Con la maggior parte dello spazio aereo della regione ancora chiuso per timori legati al rischio di missili, le autorità stanno organizzando voli charter e assicurando posti sui pochi servizi commerciali disponibili per evacuare decine di migliaia di persone.
Etihad Airways, una delle due compagnie di bandiera degli Emirati Arabi Uniti, ha annunciato che riprenderà un programma commerciale limitato dal 6 al 19 marzo, operando voli da e per Abu Dhabi e destinazioni tra cui Il Cairo, Delhi, Londra, Francoforte, New York, Parigi, Mosca, Toronto e Zurigo.
La compagnia low cost saudita flynas effettuerà inoltre un numero limitato di voli eccezionali tra Arabia Saudita e Dubai a partire da venerdì, secondo quanto riportato dalla televisione di stato saudita giovedì.
Nonostante ciò, il traffico rimane fortemente perturbato. I dati di Flightradar24 mostrano che i movimenti all'Aeroporto Internazionale di Dubai — il più trafficato del mondo — sono aumentati negli ultimi tre giorni ma restano solo al 25% circa dei livelli normali.
Oltre 19.000 voli sono stati cancellati in sette dei principali aeroporti del Medio Oriente dall'inizio dell'offensiva militare contro l'Iran il 28 febbraio, secondo i dati. Con il conflitto che mostra pochi segnali di attenuazione, le più ampie interruzioni nel settore dell'aviazione e del trasporto aereo di merci sembrano destinate a persistere.
«Gli ultimi giorni sono stati senza precedenti», ha dichiarato giovedì su LinkedIn l'amministratore delegato di Dubai Airports, Paul Griffiths, nel suo primo commento pubblico dall'inizio degli attacchi aerei.
DEVIAZIONI E COSTI DEL CARBURANTE AGITANO I MERCATI
L'Azerbaigian, corridoio aereo chiave tra Asia ed Europa, ha chiuso giovedì parte del proprio spazio aereo vicino all'Iran dopo che droni iraniani sono entrati nel suo spazio aereo e uno ha colpito un edificio del terminal dell'Aeroporto Internazionale di Nakhchivan.
La restrizione si applica alla zona di confine meridionale, ma lo spazio aereo cruciale per i voli Asia-Europa è rimasto aperto.
I titoli delle compagnie aeree sono stati penalizzati dai primi attacchi dello scorso fine settimana, con gli investitori preoccupati che le chiusure delle rotte possano protrarsi e i costi del carburante restare elevati.
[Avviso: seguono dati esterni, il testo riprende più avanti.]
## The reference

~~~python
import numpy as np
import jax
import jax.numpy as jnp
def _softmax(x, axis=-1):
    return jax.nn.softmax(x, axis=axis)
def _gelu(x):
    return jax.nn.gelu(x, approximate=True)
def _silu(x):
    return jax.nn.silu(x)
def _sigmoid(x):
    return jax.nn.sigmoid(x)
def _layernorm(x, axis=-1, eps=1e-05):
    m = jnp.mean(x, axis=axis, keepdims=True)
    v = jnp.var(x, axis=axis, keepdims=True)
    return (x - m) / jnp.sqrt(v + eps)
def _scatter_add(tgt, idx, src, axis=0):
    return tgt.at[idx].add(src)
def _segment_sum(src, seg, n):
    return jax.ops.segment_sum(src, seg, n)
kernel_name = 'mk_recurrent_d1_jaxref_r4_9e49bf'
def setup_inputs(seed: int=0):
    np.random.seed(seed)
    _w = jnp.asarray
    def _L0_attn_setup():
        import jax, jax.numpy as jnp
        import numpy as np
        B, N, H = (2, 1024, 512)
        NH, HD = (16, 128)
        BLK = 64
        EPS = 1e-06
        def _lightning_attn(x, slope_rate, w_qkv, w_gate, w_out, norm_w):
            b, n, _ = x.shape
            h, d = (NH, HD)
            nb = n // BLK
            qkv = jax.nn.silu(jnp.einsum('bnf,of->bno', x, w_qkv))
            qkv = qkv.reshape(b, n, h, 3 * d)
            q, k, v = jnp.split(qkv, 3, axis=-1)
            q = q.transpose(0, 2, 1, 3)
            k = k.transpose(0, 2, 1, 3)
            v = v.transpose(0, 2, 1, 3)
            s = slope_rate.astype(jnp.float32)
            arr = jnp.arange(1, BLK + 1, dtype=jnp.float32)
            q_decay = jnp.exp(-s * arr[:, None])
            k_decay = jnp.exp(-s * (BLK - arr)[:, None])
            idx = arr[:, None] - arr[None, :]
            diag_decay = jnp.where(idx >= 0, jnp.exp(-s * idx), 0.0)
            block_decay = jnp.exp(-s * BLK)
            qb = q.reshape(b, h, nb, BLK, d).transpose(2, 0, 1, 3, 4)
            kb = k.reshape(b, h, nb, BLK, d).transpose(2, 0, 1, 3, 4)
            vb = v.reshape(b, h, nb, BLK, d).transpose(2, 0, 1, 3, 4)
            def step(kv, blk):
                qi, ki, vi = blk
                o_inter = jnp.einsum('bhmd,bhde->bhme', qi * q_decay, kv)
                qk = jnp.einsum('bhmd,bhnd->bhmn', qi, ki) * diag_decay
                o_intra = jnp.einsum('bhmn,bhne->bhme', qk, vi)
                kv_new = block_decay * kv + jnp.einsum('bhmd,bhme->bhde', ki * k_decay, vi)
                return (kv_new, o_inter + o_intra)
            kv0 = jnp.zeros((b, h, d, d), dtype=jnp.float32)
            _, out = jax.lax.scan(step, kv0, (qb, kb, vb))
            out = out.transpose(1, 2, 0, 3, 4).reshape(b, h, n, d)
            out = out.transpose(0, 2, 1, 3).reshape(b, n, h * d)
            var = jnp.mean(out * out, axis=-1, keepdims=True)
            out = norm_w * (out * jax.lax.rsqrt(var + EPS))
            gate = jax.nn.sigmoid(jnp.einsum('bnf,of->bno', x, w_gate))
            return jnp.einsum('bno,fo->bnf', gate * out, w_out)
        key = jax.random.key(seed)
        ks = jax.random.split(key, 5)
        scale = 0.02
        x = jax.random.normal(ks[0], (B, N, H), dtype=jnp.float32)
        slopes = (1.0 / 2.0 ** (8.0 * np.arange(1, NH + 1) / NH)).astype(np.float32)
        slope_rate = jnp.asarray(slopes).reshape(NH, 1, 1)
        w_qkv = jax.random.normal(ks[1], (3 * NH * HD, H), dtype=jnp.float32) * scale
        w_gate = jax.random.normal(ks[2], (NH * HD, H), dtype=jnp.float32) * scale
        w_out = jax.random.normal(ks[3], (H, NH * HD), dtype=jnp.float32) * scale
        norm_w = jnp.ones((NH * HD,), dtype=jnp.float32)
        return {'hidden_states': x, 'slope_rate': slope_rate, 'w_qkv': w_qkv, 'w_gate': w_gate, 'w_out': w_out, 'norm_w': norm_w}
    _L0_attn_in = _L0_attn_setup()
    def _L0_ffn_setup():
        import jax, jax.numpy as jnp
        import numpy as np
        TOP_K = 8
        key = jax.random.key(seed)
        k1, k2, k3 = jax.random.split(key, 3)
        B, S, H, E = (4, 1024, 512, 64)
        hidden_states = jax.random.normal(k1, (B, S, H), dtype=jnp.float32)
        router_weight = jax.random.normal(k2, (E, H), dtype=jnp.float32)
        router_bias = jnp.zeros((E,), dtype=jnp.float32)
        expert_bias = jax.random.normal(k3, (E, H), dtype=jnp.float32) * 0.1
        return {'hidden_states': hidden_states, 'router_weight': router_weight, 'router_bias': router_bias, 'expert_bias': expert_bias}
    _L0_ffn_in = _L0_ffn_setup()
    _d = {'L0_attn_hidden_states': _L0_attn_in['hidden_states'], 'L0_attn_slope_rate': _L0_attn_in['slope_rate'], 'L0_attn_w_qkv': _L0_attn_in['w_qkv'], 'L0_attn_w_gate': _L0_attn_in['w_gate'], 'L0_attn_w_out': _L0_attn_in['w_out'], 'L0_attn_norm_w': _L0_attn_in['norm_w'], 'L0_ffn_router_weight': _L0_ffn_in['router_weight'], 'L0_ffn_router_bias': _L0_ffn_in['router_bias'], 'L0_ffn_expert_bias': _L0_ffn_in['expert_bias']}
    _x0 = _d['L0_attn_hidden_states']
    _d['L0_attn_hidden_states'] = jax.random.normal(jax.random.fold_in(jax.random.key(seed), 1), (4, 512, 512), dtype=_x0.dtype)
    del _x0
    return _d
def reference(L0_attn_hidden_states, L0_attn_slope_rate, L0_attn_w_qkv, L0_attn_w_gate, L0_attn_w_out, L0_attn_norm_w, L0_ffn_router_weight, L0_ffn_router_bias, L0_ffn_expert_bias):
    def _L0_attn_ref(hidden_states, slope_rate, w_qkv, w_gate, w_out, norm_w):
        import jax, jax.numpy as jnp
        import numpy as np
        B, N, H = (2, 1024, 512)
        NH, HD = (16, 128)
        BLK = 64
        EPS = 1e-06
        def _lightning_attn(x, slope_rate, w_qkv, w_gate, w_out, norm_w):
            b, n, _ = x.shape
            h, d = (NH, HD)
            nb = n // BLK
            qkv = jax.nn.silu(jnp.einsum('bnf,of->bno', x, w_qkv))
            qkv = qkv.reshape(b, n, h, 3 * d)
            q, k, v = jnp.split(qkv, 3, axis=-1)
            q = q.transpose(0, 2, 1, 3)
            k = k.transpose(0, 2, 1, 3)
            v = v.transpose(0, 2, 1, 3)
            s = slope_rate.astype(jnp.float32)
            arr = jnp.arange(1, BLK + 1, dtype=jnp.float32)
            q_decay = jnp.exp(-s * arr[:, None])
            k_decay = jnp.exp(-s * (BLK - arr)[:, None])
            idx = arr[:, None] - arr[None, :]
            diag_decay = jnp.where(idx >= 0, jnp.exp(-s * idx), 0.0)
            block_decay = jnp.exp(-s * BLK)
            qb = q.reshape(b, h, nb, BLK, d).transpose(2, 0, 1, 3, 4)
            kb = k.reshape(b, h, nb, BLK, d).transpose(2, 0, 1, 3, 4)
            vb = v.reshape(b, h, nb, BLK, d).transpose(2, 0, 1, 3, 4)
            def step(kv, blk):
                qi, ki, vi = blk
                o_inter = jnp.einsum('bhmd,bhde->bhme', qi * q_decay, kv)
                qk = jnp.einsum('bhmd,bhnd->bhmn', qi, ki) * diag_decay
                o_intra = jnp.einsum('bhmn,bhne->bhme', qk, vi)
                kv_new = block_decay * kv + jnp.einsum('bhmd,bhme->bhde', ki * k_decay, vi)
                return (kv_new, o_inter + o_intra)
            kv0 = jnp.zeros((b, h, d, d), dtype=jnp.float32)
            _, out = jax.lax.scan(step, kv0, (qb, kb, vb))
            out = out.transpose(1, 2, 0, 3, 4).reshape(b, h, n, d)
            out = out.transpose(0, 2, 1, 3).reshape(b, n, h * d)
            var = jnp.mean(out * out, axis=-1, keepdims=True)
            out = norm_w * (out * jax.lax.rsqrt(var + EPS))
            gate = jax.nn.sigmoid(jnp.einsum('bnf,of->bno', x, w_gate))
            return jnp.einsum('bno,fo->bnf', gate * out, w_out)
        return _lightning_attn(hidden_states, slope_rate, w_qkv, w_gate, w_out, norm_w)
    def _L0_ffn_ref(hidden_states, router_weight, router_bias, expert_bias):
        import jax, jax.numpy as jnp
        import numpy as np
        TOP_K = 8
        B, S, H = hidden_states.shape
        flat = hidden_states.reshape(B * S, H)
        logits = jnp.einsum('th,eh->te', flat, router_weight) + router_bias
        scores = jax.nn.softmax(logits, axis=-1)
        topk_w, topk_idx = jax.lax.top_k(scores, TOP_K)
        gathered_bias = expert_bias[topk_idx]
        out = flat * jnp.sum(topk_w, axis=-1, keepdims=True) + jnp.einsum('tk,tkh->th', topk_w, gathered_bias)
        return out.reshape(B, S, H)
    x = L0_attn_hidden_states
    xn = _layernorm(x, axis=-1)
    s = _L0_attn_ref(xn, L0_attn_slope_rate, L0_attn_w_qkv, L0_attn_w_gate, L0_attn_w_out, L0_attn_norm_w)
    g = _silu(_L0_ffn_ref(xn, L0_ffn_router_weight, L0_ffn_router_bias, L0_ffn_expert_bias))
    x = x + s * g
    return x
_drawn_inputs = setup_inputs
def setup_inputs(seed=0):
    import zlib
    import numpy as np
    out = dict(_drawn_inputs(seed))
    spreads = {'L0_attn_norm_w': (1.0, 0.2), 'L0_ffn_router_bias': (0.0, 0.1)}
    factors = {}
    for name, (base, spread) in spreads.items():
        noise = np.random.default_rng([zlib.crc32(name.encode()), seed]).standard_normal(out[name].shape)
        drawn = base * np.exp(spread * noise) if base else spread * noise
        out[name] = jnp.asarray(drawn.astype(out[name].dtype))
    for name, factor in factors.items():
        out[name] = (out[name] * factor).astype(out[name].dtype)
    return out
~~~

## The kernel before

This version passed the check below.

I prezzi del carburante per aerei sono aumentati a livello globale, raggiungendo un massimo storico a Singapore, ha dichiarato S&P Global Platts giovedì.
Le compagnie aeree statunitensi hanno una presenza limitata sulle rotte del Medio Oriente e il conflitto non ha costretto a chiusure di reti come è avvenuto per i vettori del Golfo. Tuttavia, l'aumento dei prezzi del carburante rappresenta un rischio per i bilanci.
Il carburante è solitamente la seconda voce di spesa più importante per le compagnie aeree statunitensi dopo il personale e molte di esse non si coprono più con strumenti di hedging, risultando così più vulnerabili alle impennate dei prezzi.
Senza coperture, le compagnie devono aumentare le tariffe per compensare i maggiori costi. Tuttavia, i biglietti vengono spesso venduti con settimane o mesi di anticipo, costringendo i vettori ad assorbire improvvisi rincari nel breve termine. La possibilità di aumentare i prezzi successivamente dipende dalla domanda, e le compagnie hanno segnalato difficoltà tra i viaggiatori più sensibili al prezzo.
Inoltre, il prezzo del carburante per aerei può aumentare più rapidamente del greggio quando le raffinerie si fermano, le spedizioni vengono interrotte, i costi assicurativi salgono o le forniture regionali si riducono.
«Ci aspettiamo che marzo penalizzi la redditività delle compagnie aeree statunitensi a causa dell'imprevisto aumento dei prezzi del carburante», ha dichiarato Nicolas Owens, analista azionario di Morningstar.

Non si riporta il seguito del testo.